Mit Ansprechpartner im Adressblock steht der Name zusätzlich unter dem Firmennamen in der gedruckten Anschrift. Die E-Mail-Adresse des Hauptkontakts ist Pflicht, an sie gehen deine Belege standardmäßig.
Weitere Ansprechpartner

Bei größeren Kunden landen Belege oft nicht bei derselben Person: Rechnungen gehen an die Buchhaltung, Lieferscheine ans Lager. Dafür legst du über Weiteren Ansprechpartner anlegen zusätzliche Kontakte mit eigener E-Mail-Adresse an.
Pflicht sind dabei nur Name oder Bezeichnung und die E-Mail-Adresse. Für ein Funktionspostfach trägst du unter Name oder Bezeichnung etwa „Buchhaltung” ein, lässt den Vornamen leer und stellst die Anrede auf Keine Angabe. Dann beginnt der Beleg mit „Sehr geehrte Damen und Herren”.
Hat der Kunde mehrere Ansprechpartner, wählst du auf dem Beleg im Feld Ansprechpartner, an wen er geht. Voreingestellt ist der Hauptkontakt, Anrede und Empfänger richten sich nach deiner Wahl.
Zahlungsziele und Skonto

Jeder Kunde hat drei Zahlungsziele. Auf der Rechnung erscheinen sie als Auswahl, du klickst beim Schreiben nur das passende an. Die Tabelle zeigt je Ziel die Spalten Zahlungsziel, Skonto, Netto und Auf dem Beleg. Unter Zahlungsziel stehen die Tage, 0 Tage bedeutet sofort.
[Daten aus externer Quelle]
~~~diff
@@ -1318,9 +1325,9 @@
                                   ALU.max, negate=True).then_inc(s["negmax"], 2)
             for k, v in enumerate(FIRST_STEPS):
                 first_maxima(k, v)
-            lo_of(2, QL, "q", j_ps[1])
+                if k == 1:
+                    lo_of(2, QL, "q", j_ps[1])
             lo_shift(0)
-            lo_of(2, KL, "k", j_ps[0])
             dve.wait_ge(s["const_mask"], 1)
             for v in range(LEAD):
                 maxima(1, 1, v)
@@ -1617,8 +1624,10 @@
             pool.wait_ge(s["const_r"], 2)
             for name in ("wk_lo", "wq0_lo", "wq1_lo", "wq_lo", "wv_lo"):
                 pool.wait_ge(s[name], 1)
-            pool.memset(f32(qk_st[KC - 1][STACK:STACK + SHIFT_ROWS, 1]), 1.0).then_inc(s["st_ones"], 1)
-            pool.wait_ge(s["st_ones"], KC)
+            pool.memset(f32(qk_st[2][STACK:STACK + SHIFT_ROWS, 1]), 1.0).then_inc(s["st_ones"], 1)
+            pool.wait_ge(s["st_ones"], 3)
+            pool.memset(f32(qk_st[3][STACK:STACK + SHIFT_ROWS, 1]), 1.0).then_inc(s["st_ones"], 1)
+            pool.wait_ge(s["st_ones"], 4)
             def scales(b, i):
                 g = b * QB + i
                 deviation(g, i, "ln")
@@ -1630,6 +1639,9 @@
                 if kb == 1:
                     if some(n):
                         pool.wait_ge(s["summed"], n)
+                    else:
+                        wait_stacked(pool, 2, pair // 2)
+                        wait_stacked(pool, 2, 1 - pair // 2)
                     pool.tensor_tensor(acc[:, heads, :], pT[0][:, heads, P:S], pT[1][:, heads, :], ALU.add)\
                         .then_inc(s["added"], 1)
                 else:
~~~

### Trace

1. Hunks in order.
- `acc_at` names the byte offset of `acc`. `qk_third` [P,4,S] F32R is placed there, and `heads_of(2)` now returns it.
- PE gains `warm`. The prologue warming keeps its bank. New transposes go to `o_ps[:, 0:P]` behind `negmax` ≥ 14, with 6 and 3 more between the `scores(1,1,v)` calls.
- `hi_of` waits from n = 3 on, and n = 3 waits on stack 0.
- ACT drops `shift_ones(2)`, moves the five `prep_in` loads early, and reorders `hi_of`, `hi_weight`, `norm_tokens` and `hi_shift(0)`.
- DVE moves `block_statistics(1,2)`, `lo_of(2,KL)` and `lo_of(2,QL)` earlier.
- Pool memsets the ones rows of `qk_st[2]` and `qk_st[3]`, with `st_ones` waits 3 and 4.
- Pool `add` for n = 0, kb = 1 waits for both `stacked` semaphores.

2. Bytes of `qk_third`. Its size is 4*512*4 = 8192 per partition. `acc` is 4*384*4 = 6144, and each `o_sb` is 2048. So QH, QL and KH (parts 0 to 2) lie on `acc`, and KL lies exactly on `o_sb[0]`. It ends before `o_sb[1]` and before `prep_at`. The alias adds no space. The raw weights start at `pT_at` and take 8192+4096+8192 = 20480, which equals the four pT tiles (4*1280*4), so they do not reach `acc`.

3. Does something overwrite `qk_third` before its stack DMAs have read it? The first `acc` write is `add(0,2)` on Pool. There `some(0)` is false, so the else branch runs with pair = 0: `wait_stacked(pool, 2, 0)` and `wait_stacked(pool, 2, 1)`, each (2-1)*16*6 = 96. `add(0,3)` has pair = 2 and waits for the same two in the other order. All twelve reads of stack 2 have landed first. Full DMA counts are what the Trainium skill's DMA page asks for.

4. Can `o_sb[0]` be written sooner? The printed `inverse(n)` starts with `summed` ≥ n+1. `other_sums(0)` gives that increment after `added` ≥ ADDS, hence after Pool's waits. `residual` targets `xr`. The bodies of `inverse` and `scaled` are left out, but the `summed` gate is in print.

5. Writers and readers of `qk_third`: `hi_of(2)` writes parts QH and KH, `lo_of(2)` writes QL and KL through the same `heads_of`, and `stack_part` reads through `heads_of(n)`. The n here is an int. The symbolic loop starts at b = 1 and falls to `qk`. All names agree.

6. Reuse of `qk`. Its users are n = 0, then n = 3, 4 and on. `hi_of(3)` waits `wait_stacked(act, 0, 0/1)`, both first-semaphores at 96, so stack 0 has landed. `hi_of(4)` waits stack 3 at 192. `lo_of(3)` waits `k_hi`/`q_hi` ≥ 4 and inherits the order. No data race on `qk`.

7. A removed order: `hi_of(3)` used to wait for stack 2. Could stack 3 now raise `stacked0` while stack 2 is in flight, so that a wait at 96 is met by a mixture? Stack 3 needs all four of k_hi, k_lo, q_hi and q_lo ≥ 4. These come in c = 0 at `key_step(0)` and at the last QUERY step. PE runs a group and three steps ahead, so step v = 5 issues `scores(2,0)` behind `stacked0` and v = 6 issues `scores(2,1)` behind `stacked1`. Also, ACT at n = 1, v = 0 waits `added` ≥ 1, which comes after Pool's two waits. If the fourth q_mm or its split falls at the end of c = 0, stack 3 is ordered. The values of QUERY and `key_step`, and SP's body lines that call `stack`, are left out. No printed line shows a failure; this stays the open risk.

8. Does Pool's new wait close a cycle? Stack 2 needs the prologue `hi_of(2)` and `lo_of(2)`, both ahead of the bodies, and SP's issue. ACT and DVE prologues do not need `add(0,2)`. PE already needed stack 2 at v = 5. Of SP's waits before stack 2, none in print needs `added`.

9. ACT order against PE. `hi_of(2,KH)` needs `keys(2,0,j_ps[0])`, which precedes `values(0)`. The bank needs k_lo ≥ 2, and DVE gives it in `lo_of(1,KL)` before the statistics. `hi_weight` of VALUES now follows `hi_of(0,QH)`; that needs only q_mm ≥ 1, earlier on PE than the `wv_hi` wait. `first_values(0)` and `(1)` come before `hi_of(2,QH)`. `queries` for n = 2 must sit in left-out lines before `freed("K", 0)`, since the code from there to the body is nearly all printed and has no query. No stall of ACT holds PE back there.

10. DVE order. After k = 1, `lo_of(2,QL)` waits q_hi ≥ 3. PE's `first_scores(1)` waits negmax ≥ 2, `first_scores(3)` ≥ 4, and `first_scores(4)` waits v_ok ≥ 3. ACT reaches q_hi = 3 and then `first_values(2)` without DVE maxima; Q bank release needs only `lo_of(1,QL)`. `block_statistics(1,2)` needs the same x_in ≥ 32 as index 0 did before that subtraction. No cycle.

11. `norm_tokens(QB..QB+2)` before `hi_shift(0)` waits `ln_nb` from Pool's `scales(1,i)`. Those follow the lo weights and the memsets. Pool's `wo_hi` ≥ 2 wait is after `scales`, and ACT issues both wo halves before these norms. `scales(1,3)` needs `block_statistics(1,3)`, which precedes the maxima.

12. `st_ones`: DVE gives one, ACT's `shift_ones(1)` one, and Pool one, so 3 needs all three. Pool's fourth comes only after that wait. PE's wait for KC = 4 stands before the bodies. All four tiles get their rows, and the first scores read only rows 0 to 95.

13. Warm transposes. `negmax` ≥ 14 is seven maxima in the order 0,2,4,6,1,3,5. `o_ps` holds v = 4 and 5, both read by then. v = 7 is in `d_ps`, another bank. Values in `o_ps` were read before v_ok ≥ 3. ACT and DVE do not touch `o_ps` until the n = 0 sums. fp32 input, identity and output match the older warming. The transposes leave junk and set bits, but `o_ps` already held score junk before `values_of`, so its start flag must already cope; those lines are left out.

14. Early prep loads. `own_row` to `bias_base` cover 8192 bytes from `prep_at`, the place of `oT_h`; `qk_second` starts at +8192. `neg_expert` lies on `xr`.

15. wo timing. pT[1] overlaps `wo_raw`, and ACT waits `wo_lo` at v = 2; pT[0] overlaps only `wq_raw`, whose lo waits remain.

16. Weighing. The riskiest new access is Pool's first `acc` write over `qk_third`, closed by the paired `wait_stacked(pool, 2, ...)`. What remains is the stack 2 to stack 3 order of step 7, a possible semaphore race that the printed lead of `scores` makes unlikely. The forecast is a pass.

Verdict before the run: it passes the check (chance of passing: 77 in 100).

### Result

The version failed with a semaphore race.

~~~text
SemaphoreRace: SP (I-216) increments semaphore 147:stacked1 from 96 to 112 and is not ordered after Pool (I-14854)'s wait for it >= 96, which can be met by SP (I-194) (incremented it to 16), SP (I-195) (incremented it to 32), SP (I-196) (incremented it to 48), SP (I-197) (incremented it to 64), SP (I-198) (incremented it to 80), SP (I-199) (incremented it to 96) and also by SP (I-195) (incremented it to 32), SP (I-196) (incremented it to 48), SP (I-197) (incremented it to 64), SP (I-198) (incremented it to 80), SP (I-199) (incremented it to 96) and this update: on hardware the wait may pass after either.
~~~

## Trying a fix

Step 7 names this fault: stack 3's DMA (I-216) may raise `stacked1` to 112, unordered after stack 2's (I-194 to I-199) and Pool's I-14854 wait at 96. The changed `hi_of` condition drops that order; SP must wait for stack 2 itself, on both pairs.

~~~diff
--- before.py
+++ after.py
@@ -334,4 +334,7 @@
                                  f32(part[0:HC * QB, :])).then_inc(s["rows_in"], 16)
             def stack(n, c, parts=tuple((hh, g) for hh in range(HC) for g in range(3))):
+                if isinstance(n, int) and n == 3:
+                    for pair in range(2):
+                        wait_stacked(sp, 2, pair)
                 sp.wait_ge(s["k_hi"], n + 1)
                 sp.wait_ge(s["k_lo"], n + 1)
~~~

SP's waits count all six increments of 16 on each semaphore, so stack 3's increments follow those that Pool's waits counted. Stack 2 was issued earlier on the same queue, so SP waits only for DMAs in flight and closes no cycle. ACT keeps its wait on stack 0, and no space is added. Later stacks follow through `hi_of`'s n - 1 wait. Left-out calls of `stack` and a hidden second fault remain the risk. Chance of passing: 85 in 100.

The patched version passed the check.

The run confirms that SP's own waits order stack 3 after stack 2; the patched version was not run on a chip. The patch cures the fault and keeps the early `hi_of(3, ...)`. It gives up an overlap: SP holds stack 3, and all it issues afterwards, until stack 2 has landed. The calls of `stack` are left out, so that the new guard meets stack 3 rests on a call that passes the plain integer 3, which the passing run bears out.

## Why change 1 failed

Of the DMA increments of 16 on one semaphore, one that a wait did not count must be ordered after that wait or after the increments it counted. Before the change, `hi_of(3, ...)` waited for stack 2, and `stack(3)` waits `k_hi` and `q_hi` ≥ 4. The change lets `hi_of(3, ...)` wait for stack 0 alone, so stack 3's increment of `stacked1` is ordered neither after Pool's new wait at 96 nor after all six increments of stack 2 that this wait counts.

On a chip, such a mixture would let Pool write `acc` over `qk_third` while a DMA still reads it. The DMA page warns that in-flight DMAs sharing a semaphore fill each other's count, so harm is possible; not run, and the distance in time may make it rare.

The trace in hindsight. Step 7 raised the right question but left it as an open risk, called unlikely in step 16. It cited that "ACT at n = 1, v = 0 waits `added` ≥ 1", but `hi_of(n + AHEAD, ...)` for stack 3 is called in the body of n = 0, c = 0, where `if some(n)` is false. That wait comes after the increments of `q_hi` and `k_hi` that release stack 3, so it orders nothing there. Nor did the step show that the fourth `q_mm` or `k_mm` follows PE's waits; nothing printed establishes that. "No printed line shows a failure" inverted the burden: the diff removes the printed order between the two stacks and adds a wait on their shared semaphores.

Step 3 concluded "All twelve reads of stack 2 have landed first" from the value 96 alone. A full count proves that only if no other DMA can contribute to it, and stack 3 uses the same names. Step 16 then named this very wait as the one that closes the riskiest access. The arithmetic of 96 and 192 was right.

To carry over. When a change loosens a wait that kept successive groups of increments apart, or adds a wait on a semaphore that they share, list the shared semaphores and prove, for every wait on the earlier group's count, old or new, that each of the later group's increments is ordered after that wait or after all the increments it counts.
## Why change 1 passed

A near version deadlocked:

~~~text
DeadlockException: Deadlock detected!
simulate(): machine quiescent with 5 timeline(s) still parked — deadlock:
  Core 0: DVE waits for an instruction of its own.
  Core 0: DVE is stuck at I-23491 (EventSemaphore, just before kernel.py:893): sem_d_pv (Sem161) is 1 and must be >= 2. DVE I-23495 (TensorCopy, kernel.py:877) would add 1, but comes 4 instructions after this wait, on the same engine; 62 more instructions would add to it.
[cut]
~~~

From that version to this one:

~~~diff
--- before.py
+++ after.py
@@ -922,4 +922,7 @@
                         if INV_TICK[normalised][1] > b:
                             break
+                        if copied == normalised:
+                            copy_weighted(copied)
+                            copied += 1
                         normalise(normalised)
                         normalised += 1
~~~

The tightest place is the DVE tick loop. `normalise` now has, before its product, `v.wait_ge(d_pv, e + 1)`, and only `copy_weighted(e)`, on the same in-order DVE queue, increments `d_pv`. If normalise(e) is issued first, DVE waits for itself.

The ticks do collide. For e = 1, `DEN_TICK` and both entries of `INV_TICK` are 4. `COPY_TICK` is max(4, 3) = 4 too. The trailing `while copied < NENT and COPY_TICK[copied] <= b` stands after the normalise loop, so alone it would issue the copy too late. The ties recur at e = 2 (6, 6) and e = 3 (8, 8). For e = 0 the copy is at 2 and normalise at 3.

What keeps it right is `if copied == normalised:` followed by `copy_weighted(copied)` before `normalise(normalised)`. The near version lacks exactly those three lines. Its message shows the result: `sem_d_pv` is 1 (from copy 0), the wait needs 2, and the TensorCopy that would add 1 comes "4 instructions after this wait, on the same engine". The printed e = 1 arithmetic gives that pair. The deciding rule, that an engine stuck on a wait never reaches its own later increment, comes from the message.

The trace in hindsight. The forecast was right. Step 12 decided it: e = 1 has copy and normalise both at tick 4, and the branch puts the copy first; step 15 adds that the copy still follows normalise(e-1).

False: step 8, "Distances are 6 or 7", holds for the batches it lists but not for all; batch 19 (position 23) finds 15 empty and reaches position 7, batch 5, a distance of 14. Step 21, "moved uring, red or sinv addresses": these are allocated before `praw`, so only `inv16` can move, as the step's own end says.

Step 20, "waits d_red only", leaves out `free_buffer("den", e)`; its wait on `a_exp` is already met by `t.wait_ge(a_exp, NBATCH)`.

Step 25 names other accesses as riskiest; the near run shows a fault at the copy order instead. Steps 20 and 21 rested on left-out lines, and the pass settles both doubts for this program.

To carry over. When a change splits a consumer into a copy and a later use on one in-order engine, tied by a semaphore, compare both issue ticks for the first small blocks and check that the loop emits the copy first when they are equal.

Pro Zahlungsziel entscheidet ein Schalter, ob es Skonto gibt. Ist er an, trägst du den Prozentsatz ein, und die Tage links sind die Skontofrist. Unter Netto steht dann, bis wann der Kunde ohne Abzug zahlen darf, auch wenn die Skontofrist schon vorbei ist. Jedes Skonto-Ziel hat seine eigene Nettofrist. Nur wenn du das Feld Netto leer lässt, gilt die längste der drei Fristen.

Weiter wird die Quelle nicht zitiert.